Les présidents du Conseil européen et de la Commission européenne, ainsi que les membres du collège des commissaires, se sont rendus à Kiev les jeudi 2 et vendredi 3 février pour une réunion avec le gouvernement ukrainien, suivie du 24e sommet UE-Ukraine. Outre le symbole de solidarité exprimé, la réunion a eu pour but de marquer le soutien européen face à l’agression russe (notamment dans le domaine militaire) et d’aborder l’adhésion de l’Ukraine à l’UE, l’affectation de l’aide humanitaire ; les réfugiés ukrainiens ; et la mise en œuvre de l’accord d’association (y compris l’accord de libre-échange) .
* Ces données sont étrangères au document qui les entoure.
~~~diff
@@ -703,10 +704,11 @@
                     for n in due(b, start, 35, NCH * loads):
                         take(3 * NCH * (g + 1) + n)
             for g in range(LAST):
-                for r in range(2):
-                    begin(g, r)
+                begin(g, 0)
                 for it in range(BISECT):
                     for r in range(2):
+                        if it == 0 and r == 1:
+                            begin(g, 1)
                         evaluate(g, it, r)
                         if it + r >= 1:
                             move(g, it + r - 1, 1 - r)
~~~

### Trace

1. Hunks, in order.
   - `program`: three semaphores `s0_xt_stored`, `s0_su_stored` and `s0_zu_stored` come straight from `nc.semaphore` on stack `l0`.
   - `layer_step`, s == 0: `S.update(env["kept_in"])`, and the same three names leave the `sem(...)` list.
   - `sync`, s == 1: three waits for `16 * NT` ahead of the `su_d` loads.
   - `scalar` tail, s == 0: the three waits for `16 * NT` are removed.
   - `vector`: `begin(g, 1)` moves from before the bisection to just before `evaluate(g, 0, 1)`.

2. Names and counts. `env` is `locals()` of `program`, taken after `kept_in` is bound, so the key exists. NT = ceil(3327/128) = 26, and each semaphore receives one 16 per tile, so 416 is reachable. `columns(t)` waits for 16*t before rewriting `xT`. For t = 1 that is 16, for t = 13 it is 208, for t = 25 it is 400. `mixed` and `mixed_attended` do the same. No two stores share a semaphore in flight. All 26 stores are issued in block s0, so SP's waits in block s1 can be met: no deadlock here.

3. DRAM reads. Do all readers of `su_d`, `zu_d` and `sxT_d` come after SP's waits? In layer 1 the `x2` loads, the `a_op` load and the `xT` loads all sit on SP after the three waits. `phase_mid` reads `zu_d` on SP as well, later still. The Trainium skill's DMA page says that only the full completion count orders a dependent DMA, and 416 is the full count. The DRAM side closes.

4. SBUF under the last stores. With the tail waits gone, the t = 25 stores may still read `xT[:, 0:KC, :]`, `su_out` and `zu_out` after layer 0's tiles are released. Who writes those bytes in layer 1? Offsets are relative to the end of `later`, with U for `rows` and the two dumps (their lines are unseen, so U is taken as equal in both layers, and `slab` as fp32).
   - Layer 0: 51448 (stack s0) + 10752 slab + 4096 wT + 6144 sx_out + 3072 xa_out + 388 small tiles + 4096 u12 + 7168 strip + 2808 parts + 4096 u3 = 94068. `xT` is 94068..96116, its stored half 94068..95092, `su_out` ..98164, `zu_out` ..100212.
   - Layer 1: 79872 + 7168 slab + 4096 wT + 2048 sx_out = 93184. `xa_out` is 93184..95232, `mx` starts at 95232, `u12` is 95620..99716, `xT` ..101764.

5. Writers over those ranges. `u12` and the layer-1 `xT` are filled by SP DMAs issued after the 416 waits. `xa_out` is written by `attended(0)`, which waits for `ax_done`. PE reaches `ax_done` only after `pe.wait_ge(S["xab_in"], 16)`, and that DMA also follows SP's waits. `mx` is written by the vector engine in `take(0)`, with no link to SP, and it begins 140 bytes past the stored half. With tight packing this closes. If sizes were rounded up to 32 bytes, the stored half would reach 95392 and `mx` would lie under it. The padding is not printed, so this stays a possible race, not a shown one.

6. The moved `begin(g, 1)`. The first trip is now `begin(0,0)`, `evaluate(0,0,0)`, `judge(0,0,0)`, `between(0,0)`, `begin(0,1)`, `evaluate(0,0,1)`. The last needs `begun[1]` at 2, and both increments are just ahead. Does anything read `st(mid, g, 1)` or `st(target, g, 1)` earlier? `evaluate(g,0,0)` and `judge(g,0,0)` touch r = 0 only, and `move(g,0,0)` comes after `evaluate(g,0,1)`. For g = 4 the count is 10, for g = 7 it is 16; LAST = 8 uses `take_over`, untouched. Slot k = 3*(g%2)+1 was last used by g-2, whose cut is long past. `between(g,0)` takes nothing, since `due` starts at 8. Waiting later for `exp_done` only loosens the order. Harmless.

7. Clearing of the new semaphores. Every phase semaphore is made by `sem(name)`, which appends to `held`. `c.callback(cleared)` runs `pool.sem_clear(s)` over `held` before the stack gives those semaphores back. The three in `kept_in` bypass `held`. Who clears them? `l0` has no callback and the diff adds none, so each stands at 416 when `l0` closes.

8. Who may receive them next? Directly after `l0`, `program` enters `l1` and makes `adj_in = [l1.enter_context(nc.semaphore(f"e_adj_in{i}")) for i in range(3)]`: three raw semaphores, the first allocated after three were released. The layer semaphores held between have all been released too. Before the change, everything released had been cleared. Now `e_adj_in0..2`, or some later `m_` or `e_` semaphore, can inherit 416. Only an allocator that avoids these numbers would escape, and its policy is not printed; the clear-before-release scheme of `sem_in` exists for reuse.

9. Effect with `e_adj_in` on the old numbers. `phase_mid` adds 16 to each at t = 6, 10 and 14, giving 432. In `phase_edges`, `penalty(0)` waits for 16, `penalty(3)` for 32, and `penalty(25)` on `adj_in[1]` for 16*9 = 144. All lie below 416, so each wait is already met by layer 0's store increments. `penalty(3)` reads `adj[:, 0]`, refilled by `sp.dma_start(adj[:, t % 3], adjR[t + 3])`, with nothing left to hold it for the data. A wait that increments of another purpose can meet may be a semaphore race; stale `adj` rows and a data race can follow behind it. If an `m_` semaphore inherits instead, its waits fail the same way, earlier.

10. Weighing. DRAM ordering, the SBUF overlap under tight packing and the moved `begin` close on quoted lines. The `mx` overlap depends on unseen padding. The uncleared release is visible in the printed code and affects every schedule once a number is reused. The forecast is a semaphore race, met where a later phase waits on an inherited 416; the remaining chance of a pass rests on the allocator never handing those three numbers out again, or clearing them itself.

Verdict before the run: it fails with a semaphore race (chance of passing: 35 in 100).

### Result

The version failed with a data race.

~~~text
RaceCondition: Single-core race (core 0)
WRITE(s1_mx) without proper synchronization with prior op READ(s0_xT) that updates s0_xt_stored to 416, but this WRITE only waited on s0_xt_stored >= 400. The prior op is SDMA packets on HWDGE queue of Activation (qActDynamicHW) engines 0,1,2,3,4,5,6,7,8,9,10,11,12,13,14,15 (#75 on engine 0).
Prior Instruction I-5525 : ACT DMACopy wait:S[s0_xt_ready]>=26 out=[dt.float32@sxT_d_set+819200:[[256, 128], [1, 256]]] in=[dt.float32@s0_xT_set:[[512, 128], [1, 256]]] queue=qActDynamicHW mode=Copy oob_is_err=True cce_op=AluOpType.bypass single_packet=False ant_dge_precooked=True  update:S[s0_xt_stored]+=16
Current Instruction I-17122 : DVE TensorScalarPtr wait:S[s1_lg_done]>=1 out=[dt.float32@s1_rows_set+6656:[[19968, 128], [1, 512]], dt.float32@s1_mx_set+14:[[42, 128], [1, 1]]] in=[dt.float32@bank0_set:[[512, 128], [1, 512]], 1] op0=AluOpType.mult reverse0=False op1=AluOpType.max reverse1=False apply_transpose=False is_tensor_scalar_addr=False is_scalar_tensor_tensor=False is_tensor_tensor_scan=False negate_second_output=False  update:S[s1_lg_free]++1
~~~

Le Conseil européen du 9 février pouvait donc tabler sur un message politique relativement balisé, malgré quelques dossiers épineux : une offensive estonienne sur deux fronts (la confiscation des avoirs gelés et l’achat groupé de matériel militaire) et la nécessité de dégager les contours d’un dixième paquet de sanctions à adopter au plus tard pour le premier anniversaire du déclenchement de la guerre. Le Conseil européen fut aussi l’occasion de recueillir les demandes du président Zelensky, présent physiquement pour la première fois parmi les chefs d’État et de gouvernement européens après des rencontres bilatérales à Londres et à Paris. 
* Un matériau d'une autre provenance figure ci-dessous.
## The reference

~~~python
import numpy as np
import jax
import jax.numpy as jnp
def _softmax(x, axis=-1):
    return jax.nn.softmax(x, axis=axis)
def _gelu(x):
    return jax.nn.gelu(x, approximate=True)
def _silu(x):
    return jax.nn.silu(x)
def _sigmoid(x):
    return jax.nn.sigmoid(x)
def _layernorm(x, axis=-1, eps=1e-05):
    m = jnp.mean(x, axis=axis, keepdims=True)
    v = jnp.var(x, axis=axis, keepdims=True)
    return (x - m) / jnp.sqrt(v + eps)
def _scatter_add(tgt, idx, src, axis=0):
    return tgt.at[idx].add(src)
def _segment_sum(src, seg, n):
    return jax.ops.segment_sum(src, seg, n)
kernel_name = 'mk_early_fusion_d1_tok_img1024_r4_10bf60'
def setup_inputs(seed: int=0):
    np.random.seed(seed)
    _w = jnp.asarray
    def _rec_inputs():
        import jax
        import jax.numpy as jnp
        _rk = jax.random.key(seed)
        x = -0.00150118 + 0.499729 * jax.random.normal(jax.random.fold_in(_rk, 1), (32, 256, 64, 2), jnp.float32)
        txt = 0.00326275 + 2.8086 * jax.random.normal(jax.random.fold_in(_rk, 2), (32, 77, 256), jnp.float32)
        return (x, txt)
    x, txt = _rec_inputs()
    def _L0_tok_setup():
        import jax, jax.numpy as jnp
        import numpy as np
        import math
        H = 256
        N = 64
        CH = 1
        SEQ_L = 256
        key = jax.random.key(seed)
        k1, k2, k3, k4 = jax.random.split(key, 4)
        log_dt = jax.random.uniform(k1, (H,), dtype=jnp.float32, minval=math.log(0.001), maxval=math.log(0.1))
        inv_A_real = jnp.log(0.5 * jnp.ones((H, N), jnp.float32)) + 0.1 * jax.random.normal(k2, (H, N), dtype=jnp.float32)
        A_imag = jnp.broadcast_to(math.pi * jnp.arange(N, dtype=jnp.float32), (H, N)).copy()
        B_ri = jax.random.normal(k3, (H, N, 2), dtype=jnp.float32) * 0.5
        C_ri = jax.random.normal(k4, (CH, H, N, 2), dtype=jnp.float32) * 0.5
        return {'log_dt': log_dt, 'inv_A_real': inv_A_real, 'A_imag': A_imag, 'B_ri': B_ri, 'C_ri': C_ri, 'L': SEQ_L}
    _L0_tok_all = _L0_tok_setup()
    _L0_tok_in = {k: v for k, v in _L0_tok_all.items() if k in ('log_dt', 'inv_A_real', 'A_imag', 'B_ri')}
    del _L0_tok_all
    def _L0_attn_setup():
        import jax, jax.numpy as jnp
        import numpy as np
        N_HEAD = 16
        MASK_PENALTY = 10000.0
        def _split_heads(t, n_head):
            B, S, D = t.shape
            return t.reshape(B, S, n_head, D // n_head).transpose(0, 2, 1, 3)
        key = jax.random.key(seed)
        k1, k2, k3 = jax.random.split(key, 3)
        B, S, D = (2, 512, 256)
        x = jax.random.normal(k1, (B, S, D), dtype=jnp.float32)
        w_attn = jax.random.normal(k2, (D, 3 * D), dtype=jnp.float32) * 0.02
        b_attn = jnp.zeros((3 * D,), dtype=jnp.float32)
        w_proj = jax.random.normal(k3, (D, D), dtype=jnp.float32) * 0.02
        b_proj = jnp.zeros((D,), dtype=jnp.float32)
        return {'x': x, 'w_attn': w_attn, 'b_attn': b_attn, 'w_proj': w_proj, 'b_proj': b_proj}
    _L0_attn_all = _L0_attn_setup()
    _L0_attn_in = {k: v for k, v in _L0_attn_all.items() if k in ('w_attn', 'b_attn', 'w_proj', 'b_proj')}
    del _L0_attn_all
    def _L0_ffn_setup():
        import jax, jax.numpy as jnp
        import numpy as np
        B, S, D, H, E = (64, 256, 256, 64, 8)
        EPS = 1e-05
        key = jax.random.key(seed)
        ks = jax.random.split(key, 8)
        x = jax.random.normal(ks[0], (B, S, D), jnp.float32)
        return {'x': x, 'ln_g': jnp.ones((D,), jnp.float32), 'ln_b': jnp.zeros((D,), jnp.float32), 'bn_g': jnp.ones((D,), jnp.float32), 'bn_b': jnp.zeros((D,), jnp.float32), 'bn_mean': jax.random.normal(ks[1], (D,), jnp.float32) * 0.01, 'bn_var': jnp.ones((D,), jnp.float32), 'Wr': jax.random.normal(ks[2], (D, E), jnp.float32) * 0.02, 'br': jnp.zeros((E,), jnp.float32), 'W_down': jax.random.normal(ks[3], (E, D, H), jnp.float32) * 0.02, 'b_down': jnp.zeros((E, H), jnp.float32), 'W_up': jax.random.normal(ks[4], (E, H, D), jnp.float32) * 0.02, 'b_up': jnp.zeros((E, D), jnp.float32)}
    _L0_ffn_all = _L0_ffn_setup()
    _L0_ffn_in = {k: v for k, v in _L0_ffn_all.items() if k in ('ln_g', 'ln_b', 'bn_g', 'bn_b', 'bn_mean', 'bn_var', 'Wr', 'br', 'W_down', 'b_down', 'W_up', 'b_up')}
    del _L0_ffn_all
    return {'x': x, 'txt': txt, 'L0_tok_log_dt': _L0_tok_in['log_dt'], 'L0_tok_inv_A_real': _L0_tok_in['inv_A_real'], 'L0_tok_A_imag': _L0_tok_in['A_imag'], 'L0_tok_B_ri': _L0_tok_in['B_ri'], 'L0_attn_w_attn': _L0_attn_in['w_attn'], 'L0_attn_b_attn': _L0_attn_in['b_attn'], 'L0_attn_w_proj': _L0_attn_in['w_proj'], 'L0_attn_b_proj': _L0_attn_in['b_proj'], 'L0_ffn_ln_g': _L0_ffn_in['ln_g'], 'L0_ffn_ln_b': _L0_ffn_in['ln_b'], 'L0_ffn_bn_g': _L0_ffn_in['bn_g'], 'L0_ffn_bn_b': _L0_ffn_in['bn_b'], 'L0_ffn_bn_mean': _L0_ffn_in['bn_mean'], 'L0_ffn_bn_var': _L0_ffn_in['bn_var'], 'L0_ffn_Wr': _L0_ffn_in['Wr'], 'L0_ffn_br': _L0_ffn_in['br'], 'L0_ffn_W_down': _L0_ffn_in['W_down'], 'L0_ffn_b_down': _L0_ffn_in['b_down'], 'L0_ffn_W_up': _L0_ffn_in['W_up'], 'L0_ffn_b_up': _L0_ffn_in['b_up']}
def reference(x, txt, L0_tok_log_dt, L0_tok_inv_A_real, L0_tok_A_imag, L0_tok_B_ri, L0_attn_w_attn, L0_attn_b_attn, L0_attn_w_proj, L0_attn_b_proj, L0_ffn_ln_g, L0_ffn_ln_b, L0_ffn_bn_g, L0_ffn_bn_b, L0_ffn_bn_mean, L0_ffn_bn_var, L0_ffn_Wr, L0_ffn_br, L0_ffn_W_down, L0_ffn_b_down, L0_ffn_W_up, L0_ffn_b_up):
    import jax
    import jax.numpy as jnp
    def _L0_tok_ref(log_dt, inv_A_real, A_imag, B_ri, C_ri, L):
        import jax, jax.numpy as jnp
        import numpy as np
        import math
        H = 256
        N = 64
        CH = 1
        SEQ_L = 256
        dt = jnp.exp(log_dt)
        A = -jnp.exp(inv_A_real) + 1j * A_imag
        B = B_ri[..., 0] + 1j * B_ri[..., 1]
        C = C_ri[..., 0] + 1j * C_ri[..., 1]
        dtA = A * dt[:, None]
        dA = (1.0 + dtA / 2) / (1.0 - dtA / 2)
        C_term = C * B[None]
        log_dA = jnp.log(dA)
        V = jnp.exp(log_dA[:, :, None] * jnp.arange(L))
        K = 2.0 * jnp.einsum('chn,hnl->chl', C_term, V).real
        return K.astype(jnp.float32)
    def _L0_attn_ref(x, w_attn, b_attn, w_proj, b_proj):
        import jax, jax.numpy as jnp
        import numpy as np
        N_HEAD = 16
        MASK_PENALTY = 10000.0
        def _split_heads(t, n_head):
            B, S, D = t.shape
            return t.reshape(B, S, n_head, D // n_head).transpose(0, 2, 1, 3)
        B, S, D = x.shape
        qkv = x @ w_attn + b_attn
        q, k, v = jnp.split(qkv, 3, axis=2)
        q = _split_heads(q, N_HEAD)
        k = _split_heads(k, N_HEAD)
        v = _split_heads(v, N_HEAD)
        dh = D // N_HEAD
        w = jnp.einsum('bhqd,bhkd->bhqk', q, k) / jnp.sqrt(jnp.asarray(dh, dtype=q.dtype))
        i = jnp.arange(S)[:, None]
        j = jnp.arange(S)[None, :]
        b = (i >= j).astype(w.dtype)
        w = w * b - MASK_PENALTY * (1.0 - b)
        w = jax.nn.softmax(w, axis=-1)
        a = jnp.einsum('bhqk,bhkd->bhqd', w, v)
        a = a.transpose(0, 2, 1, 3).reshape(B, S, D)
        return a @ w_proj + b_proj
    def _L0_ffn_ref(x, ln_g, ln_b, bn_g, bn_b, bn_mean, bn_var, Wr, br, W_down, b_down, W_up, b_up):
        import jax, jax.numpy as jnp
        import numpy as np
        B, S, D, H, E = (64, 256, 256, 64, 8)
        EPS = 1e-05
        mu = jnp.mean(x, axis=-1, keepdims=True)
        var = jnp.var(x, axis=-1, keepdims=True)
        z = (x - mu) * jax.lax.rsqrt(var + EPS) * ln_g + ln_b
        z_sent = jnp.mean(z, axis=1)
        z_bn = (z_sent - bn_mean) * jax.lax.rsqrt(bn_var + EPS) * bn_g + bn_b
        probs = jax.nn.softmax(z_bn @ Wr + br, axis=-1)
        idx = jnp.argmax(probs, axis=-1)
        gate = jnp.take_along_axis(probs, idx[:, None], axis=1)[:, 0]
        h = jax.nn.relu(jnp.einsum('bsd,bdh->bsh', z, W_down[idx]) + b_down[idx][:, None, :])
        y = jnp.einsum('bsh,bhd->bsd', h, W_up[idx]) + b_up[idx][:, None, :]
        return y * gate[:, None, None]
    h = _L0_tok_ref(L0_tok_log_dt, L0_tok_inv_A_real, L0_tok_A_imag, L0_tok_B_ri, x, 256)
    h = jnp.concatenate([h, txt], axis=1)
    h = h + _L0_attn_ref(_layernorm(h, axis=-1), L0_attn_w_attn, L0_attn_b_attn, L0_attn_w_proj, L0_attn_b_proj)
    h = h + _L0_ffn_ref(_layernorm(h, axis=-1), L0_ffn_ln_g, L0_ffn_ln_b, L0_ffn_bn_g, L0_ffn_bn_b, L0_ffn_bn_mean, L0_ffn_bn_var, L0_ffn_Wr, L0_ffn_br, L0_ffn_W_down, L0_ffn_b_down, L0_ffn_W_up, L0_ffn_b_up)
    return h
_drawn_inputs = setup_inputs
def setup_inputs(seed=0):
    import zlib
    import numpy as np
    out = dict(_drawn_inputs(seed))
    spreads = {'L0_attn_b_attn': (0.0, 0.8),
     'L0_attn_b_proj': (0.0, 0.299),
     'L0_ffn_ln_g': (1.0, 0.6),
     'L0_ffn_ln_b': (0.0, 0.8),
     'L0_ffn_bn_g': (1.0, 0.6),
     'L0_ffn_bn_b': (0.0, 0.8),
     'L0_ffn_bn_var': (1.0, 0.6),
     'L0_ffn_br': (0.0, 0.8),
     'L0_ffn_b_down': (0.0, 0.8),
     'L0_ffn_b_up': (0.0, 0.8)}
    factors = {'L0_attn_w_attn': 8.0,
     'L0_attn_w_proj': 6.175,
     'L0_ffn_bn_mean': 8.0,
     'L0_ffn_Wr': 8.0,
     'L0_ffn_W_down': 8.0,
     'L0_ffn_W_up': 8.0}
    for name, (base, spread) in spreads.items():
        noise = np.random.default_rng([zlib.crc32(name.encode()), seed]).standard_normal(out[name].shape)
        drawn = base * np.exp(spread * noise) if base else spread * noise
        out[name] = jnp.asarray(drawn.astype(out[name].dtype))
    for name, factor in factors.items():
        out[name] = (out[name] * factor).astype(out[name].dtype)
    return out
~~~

Au niveau international, les premiers mois de 2023 semblent ouvrir l’ère de la recomposition du monde. La conférence de sécurité de Munich, du 17 au 19 février, s’est déroulée en l’absence notable de délégués russes, iraniens, chinois ou indiens. Dans cette configuration, la réunion munichoise se limite désormais à un club occidental (parsemé de quelques hautes personnalités moyen-orientales) où le soutien à l’Ukraine est sur toutes les lèvres, mais où le débat se situe essentiellement au sein du « global West », pour une large part sur la manière d’accentuer la pression sur Moscou et l’aide à Kiev.

À l’autre bout du spectre géopolitique, le discours de Vladimir Poutine, le 21 février, débute sur l’antienne de la décadence morale de l’Occident puis enchaîne sur la vitalité économique de la Russie, la suspension de l’accord sur la réduction des armements stratégiques (START), la nécessaire solidarité nationale et l’inévitable succès de l’opération militaire spéciale. On soulignera un élément de discours caractéristique du recentrage politique russe dans le message que le chef de l’État adresse aux entrepreneurs qui avaient, par le passé, fait le choix d’investir à l’Ouest, « d’y paresser et d’y parader » : ceux-là doivent avoir compris qu’il s’agissait d’une idée sans avenir. À ces hommes d’affaires, Poutine propose d’investir massivement dans leur propre pays, ses infrastructures, son éducation. « Lancez de nouveaux projets, gagnez de l’argent, travaillez dur pour la Russie, investissez dans les entreprises et les emplois, et aidez les écoles et les universités, la science et les soins de santé, la culture et les sports. De cette façon, vous augmenterez votre richesse et gagnerez également le respect et la gratitude du peuple pour une génération à venir. L’État et la société vous soutiendront certainement ».

On peut toutefois se demander si la logique de l’État, dominée par des considérations d’utilitarisme patriotique, est en phase avec la logique des investisseurs qui repose avant tout sur la confiance dans le marché, en l’occurrence le marché national. Quoi qu’il en soit, cet appel du chef de l’État en guerre indique qui seront les prochains grands gagnants de l’oligarchie russe.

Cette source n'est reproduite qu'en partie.